DATASET START

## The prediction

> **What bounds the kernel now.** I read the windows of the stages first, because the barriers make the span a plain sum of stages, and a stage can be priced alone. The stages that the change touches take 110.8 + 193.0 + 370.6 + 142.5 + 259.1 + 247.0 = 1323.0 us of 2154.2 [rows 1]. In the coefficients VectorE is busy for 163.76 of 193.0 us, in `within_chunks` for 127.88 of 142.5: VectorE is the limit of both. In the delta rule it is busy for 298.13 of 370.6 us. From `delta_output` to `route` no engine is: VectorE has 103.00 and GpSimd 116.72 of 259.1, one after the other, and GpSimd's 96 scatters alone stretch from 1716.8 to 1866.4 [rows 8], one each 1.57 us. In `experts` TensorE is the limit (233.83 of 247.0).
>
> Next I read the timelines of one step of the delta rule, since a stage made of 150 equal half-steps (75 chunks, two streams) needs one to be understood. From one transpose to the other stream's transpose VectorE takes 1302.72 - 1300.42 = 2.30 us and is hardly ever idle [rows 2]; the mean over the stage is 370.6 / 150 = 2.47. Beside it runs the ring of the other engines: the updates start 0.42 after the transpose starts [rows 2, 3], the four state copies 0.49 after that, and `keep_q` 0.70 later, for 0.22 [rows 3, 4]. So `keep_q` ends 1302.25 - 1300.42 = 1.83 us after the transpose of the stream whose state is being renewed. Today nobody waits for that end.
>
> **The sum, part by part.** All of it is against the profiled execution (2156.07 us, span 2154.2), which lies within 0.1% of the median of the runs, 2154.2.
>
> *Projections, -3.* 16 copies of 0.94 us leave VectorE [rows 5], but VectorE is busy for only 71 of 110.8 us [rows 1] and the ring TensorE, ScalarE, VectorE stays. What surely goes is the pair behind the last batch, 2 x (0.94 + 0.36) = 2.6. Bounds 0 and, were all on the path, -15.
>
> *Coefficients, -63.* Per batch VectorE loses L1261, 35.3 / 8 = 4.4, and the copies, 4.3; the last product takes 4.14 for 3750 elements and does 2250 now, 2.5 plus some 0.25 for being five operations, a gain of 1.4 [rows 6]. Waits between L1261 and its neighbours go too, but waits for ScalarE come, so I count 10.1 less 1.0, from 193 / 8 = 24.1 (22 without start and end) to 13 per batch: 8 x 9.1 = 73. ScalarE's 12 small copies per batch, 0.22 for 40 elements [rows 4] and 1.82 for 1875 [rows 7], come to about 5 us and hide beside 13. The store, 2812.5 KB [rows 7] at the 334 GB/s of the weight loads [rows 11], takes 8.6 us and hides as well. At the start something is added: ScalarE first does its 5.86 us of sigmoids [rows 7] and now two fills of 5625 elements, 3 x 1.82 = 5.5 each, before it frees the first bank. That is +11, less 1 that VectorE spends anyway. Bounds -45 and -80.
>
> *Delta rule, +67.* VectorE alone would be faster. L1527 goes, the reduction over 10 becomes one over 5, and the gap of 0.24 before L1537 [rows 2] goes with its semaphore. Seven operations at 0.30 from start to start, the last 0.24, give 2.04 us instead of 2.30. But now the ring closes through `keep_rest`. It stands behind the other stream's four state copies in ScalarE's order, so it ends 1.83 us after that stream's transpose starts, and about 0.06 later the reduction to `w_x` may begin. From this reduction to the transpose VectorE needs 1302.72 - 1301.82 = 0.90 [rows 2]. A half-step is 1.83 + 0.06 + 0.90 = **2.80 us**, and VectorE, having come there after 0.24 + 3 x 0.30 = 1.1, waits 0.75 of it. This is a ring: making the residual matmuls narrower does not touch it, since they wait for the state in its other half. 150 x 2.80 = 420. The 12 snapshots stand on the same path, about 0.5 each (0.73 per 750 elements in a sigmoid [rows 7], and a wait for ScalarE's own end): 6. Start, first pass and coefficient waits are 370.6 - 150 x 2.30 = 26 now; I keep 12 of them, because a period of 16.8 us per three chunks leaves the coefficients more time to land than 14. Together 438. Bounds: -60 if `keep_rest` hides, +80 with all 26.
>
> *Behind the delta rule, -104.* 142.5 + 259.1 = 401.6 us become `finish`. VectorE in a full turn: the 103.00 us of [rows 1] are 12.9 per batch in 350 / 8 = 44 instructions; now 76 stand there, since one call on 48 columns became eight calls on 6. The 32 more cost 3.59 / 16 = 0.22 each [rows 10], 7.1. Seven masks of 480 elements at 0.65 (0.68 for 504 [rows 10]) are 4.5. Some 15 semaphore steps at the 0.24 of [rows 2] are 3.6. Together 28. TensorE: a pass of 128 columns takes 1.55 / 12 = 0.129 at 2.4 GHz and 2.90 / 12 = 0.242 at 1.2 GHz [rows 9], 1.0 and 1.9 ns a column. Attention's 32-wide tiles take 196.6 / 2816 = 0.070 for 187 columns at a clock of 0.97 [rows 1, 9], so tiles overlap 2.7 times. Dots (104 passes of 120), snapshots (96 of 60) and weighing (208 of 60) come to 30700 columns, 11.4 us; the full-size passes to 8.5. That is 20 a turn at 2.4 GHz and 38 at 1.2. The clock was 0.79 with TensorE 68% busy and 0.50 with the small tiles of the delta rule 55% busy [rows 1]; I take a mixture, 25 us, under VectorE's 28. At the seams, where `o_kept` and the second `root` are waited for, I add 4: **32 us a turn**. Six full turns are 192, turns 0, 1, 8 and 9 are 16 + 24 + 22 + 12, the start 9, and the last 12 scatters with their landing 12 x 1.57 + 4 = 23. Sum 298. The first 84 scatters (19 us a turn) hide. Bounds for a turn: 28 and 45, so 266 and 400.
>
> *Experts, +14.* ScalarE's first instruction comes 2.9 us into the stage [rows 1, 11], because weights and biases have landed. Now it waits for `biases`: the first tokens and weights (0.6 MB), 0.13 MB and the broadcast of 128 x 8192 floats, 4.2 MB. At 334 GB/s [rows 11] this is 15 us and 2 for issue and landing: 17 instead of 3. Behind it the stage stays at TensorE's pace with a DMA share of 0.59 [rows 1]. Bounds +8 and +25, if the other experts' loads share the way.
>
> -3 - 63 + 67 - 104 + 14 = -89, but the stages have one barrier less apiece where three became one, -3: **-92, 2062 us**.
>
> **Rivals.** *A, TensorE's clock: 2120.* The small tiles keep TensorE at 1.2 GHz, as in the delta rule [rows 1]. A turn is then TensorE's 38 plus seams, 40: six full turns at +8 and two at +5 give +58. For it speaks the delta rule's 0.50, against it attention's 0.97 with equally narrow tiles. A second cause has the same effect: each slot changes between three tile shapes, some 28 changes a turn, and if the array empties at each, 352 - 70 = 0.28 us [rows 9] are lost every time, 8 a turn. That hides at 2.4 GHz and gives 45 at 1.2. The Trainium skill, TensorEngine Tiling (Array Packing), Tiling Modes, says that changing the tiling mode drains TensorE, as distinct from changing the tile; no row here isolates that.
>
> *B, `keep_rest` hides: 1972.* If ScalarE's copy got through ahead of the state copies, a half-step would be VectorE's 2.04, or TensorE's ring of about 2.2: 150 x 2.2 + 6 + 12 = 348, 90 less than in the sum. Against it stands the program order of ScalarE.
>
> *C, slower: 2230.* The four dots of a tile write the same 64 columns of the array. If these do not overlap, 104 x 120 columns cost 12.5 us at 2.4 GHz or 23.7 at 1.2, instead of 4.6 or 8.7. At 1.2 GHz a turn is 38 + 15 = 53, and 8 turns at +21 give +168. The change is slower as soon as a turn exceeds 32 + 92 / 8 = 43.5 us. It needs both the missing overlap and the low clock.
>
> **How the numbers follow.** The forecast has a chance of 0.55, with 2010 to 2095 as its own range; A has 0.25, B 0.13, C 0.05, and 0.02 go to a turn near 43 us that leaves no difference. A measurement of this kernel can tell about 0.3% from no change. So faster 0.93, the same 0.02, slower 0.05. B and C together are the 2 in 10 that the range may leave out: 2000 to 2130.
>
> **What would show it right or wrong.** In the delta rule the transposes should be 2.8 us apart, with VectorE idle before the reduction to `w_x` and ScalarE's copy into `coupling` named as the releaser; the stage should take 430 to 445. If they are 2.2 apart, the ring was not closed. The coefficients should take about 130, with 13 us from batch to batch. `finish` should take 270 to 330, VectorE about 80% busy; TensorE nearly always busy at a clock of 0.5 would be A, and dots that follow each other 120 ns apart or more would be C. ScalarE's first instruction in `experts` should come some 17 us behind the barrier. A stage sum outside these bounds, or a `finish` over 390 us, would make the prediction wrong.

DATASET END

### PROBLEM TO SOLVE
Work out how many lines in the preceding data include the word "have". State only that number.

### TASK RESULT
2